We use Seurat (v4.0.6)78 to regress out cell-cycle genes in join analysis of proliferating T cells and CTLs. First, we assigned each cell a score, based on its expression of G2/M and S phase markers with the CellCycleScoring function. Then we applied the ScaleData function to regress out cell-cycle genes. The scaled residuals of this model represent a ‘corrected’ expression matrix, that can be used downstream for dimensionality reduction. UMAP embedding was used to visualize CTL subpopulations.

Spatial transcriptome data analysis

10X Visium Spatial Transcriptomics (ST) data were downloaded from GSE175540. The gene-spot matrices generated after ST data processing from ST and Visium samples were analyzed with the Seurat package. Normalization across spots was performed with the LogVMR function. Dimensionality reduction and clustering were performed with independent component analysis (PCA) using the top 30 PCs. Spatial feature expression plots were generated with the SpatialFeaturePlot function in Seurat. We use CA9 expression to separate tumor cells in infiltrated and non-infiltrated regions. R ks package was used to distinguish cells within or outside of tumor cells infiltrated region.

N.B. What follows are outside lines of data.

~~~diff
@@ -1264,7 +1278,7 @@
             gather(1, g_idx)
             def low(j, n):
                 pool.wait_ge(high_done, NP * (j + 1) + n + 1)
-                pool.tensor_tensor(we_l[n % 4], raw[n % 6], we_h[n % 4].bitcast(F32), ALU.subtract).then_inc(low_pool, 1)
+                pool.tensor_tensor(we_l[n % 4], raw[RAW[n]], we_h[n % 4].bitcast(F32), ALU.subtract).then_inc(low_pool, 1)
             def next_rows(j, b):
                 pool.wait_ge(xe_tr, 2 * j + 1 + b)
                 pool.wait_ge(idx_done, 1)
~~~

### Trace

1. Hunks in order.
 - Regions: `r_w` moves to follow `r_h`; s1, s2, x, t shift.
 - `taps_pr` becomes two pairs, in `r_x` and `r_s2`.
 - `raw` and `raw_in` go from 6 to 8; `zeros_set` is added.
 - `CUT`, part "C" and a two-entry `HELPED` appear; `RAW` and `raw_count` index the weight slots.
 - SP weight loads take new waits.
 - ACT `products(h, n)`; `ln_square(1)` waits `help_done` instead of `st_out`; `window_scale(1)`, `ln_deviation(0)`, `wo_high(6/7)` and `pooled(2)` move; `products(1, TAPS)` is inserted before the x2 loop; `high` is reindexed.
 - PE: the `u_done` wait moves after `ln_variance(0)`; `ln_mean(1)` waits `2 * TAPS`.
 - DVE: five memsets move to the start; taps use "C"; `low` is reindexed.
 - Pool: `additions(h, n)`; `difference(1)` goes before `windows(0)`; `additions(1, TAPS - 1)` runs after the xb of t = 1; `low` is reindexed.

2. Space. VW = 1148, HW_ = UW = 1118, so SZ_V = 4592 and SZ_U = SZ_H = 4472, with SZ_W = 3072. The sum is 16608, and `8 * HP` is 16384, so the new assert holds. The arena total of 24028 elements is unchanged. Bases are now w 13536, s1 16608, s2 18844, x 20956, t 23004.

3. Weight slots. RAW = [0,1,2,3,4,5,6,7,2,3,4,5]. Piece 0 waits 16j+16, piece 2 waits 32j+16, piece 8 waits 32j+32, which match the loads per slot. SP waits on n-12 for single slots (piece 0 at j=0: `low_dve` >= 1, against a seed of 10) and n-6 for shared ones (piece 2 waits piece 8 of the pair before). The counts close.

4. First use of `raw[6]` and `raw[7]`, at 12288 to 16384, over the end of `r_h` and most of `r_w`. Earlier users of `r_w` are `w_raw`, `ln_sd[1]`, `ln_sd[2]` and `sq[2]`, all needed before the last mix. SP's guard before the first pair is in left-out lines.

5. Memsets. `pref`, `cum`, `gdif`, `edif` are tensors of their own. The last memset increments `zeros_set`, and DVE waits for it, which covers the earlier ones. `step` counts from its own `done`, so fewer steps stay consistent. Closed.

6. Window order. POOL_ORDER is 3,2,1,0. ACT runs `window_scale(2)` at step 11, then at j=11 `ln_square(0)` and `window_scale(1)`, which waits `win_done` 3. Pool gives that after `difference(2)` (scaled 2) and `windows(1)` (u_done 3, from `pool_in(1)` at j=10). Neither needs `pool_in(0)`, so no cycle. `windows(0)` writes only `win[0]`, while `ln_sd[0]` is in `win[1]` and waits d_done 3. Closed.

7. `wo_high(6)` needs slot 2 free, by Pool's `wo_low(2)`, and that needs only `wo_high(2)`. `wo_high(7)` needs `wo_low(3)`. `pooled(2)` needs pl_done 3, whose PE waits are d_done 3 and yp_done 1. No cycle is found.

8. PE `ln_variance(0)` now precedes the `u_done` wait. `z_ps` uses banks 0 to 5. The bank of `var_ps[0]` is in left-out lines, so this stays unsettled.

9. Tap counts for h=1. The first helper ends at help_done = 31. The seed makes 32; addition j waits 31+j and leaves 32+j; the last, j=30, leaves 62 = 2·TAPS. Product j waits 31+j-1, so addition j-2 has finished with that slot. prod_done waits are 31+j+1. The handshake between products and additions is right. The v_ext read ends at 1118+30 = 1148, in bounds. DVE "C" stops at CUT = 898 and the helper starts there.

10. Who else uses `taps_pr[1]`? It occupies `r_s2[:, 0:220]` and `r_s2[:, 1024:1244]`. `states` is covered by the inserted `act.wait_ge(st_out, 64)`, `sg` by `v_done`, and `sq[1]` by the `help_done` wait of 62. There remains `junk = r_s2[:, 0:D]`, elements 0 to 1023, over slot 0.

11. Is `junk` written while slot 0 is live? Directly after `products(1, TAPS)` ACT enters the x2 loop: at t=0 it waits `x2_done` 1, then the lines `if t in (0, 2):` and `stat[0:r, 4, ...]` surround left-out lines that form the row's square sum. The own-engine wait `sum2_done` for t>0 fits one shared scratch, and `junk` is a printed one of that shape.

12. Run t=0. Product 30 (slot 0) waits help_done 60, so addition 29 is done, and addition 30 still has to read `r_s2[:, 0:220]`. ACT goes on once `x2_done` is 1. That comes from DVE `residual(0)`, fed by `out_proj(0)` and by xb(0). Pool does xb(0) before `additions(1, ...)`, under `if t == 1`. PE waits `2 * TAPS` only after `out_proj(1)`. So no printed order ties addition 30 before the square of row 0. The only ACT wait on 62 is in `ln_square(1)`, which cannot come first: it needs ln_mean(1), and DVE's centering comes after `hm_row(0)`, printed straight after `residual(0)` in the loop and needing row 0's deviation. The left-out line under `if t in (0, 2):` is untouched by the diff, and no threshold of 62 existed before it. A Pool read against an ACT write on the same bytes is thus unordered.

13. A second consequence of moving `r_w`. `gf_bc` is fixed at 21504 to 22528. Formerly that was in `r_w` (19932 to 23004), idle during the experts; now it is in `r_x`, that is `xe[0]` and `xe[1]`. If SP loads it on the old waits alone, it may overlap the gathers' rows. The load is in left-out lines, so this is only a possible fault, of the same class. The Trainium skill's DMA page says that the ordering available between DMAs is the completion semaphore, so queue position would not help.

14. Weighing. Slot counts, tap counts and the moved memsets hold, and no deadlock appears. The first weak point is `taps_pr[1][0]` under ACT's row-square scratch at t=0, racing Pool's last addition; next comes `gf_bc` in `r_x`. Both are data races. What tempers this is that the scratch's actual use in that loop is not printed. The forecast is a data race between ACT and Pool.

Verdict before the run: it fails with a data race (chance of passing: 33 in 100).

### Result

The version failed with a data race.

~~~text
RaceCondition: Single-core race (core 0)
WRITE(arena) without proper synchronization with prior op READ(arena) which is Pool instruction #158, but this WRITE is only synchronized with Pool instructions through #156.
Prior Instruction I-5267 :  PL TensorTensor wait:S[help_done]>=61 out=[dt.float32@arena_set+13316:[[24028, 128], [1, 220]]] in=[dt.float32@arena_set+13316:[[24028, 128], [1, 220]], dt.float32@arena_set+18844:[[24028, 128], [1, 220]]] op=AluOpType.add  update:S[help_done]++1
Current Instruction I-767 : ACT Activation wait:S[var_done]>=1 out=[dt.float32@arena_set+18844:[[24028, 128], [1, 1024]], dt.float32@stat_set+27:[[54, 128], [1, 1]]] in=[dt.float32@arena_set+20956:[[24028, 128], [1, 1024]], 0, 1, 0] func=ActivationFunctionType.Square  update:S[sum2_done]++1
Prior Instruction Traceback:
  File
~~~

Ligand and receptor analysis

Ligand-receptor interactions were inferred using a similar approach as previously described79. We collected 1263 well-annotated ligand and receptor pairs from cellDBphone. We first screened each of the ligands and receptors based on their expression within each cell type, requiring that the gene is expressed in more than 10% of the cells. Next, we calculated the average expression of ligand and receptor pairs across cell type pairs in normalized scRNA-seq data. The product of average ligand expression in cell type A and the average receptor expression in cell type B was used to measure LR pair expression. To evaluate the robustness and statistical significance of LR pairs, we calculated a null distribution for average ligand-receptor by shuffling cell identities in the aggregated data and recalculating ligand-receptor average pair expression across 1000 permutations of randomized cell identities. The P-value was the number of randomized pairs exceeding the observed data. Benjamini-Hochberg (BH) method was used to adjust the p-value (<0.05). To prioritize functional ligand-receptor interaction pairs, we measured both ligand and receptor expression levels across cell types, requiring both ligand and receptor highly expressed in corresponding cell types taking other cell types as background. The LR pairs were filtered by the p-value determined Z score 3. We further performed a differential gene expression analysis between sample fractions (for example, Tumor Treg vs. Normal Treg), requiring both ligand or receptor are upregulated in the tumor fraction (log2Foldchange > 0). The detailed LR list can be found in Supplementary Data 7.

Survival analysis

To test if a given signature predicts survival, we first computed the average gene expression level of the signature in each tumor based on the bulk RNA-sequencing data. The samples were grouped into high (top 25%) and low (bottom 25%) groups based on the average signature gene expression. Next, we used two-side log-rank test to compute the significance of the association between the signature expression value and prognosis. To evaluate the stability of the signature genes list, we resample the signature genes and repeat the analysis with 100 bootstrap resampling rounds. Statistical significance was then assessed by p-values at the 95% reproducibility power (i.e., reporting 0.95th quantile of the sampled p-values).

Gene ontology

To test for enriched GO Biological Processes or KEGG Pathways in gene sets, the GOstat (v.4.2) R package80 was used, with default parameters. To determine the enriched Biological Processes GO Terms, we used the approach above on the top 200 upregulated genes called by getDifferentialGenes() and getPerCellTypeDE() function in Conos.

Statistical analysis

P-values < 0.05 were considered significant. A two-side Wilcoxon rank-sum test was used to assess significance in bulk seq and scRNA-seq analyses unless otherwise stated.

Reporting summary

Further information on research design is available in the Nature Research Reporting Summary linked to this article.